Have you always been fascinated with writing?
I have to say, it’s been a compulsion for me. From the moment when I learnt to read and realised there were these things called stories, I have been telling them to myself. Then, when I was a bit older, I began to write them down. It’s something for which I’m very grateful. When I was young, it didn’t even occur to me that it was a career option, it was just a refuge. Then, when I was at home with small children, about twenty years ago, and wondering what to do with my life, I realised it was time to take it seriously as a career.
What is your all-time favorite book?
I don’t think I could name just one. I love the work of Edith Wharton, and also Walter Mosley. I love THE HOURS by Michael Cunningham. And RIDDLEY WALKER by Russell Hoban, is just a most extraordinary work. It is very odd that all these favourite writers are American, but it might just be that it’s so lovely hearing a voice that’s different from one’s own. Of British writers I would name Dickens, of course, and Jane Austen, and dear Conan Doyle. And I love Simenon’s Maigret novels too.
So, you are an author, radio dramatist, and chair of the Crime Writers Association. How do you juggle all of these responsibilities?
When I was beginning my career as an author, I had to fit it in around the children. So I became rather steely and determined about it (as I fear my children will tell you, given the chance). In a way it was a good training. Being Chair of the CWA is very enjoyable, and gets me out of the house, which is good for any writer—sitting on one’s own for hours thinking up interesting ways of killing people isn’t terribly good for any of us. And the radio plays are also enormous fun. Writing works for radio gives me an opportunity to think about dialogue and how it works to tell a story; and you also get the chance to work with some very talented and lovely actors.

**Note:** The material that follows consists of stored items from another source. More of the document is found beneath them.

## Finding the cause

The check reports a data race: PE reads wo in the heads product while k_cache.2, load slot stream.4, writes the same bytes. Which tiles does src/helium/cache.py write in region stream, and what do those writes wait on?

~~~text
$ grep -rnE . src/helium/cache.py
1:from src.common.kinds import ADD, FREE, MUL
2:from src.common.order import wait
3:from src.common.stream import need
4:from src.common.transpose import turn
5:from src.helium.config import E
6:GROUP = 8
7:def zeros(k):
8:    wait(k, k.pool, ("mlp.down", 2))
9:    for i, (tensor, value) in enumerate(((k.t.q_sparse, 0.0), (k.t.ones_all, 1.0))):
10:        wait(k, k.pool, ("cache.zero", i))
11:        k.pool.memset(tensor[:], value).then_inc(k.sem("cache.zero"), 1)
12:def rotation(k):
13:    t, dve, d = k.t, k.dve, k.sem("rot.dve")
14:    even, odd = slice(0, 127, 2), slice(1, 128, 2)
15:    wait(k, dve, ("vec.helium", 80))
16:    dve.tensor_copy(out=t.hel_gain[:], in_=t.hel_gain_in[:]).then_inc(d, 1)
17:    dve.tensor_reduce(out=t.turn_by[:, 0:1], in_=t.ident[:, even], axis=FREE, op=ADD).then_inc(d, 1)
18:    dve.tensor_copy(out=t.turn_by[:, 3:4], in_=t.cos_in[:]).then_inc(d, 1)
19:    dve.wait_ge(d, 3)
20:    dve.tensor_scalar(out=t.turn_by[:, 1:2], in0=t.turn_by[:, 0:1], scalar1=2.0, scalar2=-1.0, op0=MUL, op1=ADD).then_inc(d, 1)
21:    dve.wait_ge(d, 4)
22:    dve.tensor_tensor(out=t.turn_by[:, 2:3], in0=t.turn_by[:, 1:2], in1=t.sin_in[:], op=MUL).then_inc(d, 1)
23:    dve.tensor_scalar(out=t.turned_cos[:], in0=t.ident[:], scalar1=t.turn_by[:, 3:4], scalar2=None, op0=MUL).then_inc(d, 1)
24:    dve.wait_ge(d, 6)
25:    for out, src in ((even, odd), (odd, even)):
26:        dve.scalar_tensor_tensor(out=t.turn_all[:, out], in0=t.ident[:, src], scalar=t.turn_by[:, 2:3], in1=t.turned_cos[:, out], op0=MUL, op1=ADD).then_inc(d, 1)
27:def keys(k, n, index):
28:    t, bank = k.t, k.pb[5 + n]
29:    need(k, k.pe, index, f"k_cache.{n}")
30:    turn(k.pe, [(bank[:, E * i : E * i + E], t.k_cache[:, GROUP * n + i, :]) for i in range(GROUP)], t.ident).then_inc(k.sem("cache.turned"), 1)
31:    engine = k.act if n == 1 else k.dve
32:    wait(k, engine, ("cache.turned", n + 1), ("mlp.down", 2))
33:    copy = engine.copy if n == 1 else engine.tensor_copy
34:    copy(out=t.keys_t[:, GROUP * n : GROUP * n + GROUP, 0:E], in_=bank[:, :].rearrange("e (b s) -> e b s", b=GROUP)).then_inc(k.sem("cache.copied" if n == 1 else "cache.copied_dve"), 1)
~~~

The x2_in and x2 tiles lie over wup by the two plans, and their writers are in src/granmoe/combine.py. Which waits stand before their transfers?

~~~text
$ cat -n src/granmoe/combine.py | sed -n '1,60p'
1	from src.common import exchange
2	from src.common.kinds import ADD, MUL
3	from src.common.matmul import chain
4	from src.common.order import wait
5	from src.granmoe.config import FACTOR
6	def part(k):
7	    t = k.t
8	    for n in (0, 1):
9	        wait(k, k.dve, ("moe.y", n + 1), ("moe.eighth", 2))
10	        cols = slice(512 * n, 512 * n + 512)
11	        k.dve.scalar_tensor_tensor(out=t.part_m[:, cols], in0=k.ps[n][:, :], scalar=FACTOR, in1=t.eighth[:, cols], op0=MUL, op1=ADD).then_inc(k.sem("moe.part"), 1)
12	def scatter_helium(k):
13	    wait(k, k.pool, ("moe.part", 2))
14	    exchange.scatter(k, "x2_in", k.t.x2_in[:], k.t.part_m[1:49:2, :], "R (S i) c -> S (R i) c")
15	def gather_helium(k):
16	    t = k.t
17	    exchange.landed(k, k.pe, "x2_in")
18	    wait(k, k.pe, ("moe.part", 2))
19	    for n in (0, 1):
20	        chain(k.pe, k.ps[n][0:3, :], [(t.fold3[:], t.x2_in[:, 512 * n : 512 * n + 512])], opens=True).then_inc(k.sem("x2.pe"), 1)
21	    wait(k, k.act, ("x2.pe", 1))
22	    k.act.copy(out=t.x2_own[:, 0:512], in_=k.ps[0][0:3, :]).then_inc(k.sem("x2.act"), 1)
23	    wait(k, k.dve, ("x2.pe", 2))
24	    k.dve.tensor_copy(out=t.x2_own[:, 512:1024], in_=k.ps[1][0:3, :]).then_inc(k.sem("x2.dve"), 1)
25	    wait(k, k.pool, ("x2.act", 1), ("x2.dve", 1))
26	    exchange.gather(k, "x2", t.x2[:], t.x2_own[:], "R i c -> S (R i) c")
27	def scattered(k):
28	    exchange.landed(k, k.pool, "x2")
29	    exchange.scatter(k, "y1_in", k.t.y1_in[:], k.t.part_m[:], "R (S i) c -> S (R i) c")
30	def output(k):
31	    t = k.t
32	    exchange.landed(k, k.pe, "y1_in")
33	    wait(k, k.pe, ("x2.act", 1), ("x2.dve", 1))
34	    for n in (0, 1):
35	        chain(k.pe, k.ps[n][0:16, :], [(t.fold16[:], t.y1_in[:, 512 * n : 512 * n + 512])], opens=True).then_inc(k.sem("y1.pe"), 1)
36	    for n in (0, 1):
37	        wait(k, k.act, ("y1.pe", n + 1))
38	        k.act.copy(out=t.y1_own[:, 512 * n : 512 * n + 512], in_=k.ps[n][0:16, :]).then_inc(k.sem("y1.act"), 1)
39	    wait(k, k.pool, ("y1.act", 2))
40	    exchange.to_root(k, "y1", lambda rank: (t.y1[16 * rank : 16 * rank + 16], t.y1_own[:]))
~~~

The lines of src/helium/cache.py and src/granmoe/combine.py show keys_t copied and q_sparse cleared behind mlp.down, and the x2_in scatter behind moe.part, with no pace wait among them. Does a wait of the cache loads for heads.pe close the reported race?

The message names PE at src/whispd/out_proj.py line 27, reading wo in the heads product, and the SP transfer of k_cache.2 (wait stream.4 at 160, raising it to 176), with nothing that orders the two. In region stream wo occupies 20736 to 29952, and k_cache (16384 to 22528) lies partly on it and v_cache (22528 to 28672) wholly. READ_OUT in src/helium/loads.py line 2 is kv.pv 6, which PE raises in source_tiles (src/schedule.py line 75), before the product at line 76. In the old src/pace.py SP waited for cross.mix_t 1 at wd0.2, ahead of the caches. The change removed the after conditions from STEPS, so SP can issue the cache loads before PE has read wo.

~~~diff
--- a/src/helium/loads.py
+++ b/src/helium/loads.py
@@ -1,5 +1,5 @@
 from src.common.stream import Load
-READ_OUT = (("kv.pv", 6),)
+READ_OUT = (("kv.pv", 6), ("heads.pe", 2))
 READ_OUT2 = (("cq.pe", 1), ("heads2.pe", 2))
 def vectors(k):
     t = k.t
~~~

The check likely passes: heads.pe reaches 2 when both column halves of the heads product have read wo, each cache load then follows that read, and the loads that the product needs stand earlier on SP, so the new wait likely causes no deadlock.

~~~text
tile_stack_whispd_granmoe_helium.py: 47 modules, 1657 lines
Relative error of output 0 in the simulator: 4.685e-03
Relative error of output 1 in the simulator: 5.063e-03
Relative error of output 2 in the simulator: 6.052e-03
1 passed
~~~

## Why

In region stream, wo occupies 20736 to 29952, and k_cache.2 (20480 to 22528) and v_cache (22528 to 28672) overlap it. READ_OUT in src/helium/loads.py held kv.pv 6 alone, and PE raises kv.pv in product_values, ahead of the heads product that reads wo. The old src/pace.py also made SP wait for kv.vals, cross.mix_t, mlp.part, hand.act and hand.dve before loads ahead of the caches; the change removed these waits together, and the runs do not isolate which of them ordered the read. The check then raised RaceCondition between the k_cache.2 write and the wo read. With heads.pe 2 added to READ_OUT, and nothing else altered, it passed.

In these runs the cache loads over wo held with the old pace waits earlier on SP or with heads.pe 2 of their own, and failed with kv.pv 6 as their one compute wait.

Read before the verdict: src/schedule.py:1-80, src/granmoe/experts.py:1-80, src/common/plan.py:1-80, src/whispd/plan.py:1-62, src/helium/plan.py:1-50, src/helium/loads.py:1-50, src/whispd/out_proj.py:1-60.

What can we expect from you in 2014?
There’s a lot going on in 2014. I’m hoping to spend some more time with DI Berenice Killick. I’m also going to do another Sister Agnes book, as it will be fun to find out what she’s been up to. And the LONDON MAGAZINE is publishing one of my (non-crime) short stories. The LONDON MAGAZINE was founded in 1732, so between that and Kindle, I’ll have work represented in the oldest and the newest forms of publishing. And I’m working on a detective story based in Britain in the 1930s, a kind of “golden age” story. I love the way that within a crime structure, you can really tell any kind of story you want – it’s a source of great inspiration to me, and one that I hope will continue into the future.
Alison Joseph is a London-based crime writer and radio dramatist. She has always been fascinated by belief systems and how they can become dangerous. She is the author of the series of novels featuring Sister Agnes, a contemporary detective nun based in South London. In this new novel she turns to particle physics and the discoveries of the Large Hadron Collider as the basis for a crime story.